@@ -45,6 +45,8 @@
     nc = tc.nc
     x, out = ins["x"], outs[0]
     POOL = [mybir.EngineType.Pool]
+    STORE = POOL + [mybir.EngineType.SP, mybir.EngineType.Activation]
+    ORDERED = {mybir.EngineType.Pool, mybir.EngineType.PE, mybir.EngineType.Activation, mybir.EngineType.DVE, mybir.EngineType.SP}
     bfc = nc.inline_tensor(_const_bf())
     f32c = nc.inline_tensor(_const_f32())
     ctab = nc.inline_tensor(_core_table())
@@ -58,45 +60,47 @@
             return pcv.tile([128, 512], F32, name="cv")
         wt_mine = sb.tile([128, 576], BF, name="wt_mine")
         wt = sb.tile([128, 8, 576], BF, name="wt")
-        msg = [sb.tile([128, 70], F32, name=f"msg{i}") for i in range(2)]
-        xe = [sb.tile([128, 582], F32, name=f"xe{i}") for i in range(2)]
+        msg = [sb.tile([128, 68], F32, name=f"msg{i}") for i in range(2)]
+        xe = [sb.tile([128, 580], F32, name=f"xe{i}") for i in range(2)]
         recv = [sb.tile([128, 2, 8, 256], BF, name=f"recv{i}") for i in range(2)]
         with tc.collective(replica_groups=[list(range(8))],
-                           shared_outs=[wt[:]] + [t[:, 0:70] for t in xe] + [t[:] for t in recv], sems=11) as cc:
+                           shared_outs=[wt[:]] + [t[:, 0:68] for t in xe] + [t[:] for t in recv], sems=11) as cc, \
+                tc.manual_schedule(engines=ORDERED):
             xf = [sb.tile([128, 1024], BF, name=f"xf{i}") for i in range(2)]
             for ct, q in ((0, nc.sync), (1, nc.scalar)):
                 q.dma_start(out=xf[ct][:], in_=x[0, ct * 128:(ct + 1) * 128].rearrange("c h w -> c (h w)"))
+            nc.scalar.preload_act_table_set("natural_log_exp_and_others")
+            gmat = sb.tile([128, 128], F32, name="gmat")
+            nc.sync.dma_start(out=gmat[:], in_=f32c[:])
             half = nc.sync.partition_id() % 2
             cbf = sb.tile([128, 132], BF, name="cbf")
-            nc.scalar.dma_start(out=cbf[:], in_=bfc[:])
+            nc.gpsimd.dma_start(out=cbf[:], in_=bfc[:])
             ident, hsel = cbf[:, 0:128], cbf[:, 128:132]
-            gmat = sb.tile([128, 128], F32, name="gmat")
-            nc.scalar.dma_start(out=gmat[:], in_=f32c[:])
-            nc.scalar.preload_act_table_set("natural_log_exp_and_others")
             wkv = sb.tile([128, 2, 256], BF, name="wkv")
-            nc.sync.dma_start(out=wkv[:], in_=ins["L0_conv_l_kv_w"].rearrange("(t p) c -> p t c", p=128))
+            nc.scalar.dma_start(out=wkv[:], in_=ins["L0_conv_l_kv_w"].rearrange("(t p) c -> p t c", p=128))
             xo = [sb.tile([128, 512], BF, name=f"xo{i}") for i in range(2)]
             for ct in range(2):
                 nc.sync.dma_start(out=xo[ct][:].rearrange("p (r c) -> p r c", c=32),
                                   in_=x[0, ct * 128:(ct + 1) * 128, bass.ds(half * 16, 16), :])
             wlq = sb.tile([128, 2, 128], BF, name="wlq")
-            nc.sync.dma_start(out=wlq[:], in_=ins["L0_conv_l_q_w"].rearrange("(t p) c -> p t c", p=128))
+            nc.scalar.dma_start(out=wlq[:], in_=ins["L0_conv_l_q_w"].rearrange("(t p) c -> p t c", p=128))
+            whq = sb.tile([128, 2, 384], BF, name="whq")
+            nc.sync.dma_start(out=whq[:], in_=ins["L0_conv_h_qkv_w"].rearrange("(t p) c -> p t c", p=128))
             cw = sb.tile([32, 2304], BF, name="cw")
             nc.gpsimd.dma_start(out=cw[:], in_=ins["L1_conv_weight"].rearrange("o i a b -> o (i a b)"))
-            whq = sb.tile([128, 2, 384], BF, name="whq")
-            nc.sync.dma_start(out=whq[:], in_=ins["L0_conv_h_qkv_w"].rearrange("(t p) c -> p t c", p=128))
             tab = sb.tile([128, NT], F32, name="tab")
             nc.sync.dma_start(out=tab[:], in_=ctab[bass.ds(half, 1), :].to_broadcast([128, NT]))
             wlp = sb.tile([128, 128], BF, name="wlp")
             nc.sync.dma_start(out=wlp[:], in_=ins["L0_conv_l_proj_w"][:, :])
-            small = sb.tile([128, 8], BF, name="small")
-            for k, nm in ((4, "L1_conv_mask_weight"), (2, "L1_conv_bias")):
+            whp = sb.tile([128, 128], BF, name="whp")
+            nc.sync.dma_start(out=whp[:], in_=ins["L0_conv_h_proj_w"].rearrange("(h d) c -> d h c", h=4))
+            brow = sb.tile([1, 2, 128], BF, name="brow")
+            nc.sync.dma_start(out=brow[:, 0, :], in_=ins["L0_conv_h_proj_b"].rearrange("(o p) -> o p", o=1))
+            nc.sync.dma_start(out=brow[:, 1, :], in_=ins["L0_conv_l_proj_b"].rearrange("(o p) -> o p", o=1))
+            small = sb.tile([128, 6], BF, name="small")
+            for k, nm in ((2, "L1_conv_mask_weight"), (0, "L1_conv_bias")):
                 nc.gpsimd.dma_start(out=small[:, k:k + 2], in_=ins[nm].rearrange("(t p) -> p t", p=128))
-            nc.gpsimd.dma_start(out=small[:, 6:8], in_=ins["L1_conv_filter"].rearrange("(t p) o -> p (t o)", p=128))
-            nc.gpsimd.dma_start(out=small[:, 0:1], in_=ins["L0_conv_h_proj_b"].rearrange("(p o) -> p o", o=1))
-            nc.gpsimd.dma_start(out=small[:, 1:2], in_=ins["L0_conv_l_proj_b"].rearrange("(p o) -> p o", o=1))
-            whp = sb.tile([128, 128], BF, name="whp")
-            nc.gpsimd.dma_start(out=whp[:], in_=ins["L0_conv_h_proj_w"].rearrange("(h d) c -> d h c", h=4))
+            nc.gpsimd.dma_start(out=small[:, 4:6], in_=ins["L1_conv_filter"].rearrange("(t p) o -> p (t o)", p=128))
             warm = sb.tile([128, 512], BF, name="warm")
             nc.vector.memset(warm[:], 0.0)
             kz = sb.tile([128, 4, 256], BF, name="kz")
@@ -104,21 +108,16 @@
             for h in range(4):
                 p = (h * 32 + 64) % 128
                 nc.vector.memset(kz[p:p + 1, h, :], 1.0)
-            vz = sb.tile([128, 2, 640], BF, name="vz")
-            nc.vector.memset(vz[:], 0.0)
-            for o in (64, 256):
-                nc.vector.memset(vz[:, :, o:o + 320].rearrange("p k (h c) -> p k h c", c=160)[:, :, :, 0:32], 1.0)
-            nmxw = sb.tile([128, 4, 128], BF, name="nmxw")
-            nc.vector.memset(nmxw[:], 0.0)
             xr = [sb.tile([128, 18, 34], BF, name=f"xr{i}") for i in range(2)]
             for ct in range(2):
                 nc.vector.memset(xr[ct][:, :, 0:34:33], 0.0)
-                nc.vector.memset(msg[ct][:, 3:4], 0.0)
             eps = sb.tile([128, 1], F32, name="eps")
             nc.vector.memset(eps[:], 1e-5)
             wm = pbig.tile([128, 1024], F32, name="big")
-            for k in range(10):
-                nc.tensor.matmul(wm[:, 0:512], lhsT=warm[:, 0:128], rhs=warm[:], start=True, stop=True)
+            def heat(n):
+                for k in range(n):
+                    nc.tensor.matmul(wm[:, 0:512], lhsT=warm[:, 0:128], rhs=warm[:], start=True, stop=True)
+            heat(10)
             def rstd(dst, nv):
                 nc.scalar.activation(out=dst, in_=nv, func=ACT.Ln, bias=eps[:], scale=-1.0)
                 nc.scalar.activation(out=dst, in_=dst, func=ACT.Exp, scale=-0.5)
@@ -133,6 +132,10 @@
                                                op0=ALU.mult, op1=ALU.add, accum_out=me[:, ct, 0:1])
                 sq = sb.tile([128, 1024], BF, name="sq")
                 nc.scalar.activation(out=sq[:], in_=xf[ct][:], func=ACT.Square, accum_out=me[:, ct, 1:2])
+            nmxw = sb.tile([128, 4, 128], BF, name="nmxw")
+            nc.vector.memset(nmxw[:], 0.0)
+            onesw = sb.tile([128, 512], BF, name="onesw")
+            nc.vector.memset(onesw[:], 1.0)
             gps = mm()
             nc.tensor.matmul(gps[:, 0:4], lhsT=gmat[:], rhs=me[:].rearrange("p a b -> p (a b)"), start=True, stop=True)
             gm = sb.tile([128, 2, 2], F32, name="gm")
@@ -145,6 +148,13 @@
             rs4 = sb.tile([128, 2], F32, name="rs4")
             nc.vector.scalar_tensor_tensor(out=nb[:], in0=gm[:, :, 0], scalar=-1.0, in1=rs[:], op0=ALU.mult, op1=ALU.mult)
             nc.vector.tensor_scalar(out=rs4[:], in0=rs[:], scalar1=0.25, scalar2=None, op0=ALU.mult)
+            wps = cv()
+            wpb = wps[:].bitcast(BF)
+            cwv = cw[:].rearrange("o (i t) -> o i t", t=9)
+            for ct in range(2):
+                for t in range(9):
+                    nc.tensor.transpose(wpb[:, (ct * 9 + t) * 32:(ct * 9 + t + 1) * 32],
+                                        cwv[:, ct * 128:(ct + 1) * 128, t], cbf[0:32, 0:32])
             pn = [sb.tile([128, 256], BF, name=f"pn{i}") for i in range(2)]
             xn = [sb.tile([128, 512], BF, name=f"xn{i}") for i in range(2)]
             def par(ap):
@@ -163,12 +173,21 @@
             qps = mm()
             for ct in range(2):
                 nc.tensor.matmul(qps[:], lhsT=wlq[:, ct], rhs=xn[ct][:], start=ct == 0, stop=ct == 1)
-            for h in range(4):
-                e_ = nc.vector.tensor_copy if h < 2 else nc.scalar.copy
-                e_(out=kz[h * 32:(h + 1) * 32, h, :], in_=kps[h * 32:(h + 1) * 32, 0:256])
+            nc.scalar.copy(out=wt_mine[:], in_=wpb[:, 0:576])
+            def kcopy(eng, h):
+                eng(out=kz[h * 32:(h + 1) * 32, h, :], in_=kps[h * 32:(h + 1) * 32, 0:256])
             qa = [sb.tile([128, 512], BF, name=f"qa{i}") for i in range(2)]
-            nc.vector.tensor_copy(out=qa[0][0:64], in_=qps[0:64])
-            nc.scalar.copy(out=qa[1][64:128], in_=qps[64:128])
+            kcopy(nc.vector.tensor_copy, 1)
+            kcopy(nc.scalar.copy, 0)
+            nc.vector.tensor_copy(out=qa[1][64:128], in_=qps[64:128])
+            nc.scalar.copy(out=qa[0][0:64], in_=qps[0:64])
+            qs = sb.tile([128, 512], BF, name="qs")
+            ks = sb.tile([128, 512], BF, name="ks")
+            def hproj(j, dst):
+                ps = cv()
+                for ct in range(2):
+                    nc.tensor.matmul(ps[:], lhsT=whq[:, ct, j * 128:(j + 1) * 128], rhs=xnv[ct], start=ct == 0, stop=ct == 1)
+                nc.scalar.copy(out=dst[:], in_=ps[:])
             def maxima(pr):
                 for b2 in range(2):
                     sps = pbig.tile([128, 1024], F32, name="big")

::::

Exercise description: Show every line from the entries above in which "lhsT" appears.

Response:
-                nc.tensor.matmul(wm[:, 0:512], lhsT=warm[:, 0:128], rhs=warm[:], start=True, stop=True)
+                    nc.tensor.matmul(wm[:, 0:512], lhsT=warm[:, 0:128], rhs=warm[:], start=True, stop=True)
             nc.tensor.matmul(gps[:, 0:4], lhsT=gmat[:], rhs=me[:].rearrange("p a b -> p (a b)"), start=True, stop=True)
                 nc.tensor.matmul(qps[:], lhsT=wlq[:, ct], rhs=xn[ct][:], start=ct == 0, stop=ct == 1)
+                    nc.tensor.matmul(ps[:], lhsT=whq[:, ct, j * 128:(j + 1) * 128], rhs=xnv[ct], start=ct == 0, stop=ct == 1)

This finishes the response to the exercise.